Die Serie DELETE.use ist eine exzellente Metapher für ihr poetisches Projekt, weil es einerseits ihre experimentelle Vorliebe für die Bildproduktionsmaterialien und -apparate aufzeigt, andererseits untersucht, welchen Gebrauch wir von den Archiven machen – den Fotografien mit kolonialisierenden Botschaften, die schon lange in der Mediengeschichte existieren. Das ist in der Reihe von Arbeiten mit dem Titel METAL MASTERS der Fall, bei der jedes Einzelstück in einem klar objektbezogenen Prozess entworfen wurde – Bilder, konstruiert mit digitalen Interferenzen, die mit Laser auf Alu-Offsetplatten oder Platinen gedruckt wurden –, wobei sie mit der Tradition des handwerklichen Prozesses der Metallgravierung spielt. Ich spreche von spielen, denn die Künstlerin täuscht, simuliert (oder dissimuliert), wenn sie eine Matrize erfindet, die keine reproduktive Funktion hat und dadurch wieder zum Unikat wird.
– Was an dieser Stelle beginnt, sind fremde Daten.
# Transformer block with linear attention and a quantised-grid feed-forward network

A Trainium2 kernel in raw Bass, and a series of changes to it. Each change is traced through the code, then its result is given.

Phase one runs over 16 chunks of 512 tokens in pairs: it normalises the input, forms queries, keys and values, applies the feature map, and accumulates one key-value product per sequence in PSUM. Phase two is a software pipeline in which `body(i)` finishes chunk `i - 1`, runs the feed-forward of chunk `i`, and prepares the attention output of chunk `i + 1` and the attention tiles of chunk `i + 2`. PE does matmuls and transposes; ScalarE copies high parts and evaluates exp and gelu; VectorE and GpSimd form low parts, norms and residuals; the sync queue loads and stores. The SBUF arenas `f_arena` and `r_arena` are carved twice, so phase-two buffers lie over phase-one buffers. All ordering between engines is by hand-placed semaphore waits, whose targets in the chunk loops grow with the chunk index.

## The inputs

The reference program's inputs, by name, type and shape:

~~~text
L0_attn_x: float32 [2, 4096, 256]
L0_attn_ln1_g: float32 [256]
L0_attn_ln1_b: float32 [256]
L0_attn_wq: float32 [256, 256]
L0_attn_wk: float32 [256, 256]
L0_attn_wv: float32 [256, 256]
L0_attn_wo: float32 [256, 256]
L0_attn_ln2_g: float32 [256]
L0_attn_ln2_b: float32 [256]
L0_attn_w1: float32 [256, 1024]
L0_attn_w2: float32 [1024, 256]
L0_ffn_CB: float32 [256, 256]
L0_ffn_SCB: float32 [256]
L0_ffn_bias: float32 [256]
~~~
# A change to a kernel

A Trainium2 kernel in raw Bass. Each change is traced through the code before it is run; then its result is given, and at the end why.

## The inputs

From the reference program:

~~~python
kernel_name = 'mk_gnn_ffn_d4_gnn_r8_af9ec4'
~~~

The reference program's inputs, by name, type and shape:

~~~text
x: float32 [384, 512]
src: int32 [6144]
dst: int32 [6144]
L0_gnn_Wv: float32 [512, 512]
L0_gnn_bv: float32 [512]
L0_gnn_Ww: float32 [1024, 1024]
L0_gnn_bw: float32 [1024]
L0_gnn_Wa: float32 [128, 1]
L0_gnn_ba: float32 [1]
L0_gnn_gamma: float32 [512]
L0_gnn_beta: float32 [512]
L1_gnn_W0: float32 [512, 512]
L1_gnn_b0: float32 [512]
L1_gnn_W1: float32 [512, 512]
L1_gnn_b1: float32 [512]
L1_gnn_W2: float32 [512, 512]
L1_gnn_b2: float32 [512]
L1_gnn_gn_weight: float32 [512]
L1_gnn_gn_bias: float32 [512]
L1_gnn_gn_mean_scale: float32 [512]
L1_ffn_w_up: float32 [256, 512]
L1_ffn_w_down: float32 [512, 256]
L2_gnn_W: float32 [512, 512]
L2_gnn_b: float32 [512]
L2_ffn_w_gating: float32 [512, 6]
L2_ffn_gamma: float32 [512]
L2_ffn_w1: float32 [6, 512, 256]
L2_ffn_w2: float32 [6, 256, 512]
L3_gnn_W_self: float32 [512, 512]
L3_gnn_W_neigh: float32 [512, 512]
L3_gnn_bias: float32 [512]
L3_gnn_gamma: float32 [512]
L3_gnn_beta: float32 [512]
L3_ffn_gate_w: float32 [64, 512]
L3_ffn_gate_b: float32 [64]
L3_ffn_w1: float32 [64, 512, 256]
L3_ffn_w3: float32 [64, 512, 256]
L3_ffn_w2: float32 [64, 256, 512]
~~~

DELETE.use bringt mit seinem Verfahren einen preziösen Stil ein, der die Lust am Manuellen und an der Ausführung des Kunstwerks mit einem raffinierten Konzept verbindet. Die materielle Herangehensweise macht die Serie zu einem steten work in progress, denn außer auf Metallplatten zirkulieren die Bilder als gedruckte Wegwerfzettel und ebenso im Netz, wodurch sie den Begriff der “desmemórias” (Ent-Erinnerung), den die Künstlerin selbst geprägt hat, ins nahezu Unendliche erweitern. In dieser Hinsicht regt uns Flavya Mutran zu einem kritischeren Nachdenken über den Bedeutungserhalt der sogenannten “Zeugnisse der kollektiven Erinnerung” und die verschiedenen Diskurse an, mit denen die Massenmedien und die Sozialgeschichte diese belegen.
Flavya Mutran
Stammt aus Paraná und ist seit 1989 im Bereich Kunst und Kommunikation tätig. Sie war Fotojournalistin, Laborantin und Bildredakteurin öffentlicher und privater Presseabteilungen, realisierte eigene Projekte und beteiligte sich an kollektiven Kunst- und Bildungsprojekten. Nach dem Architektur- und Urbanistikstudium an der Bundesuniversität Pará (UFPA) absolvierte sie Master und Promotion in Bildender Kunst am am Kunstinstitut der Bundesuniversität Rio Grande do Sul (UFRGS) mit einer Forschungsarbeit über Fotoarchive und das Teilen von Bildern im Netz. Sie ist zurzeit Assistenzprofessorin der Abteilung Design und bildnerisches Gestalten am Fachbereich Architektur der UFRGS.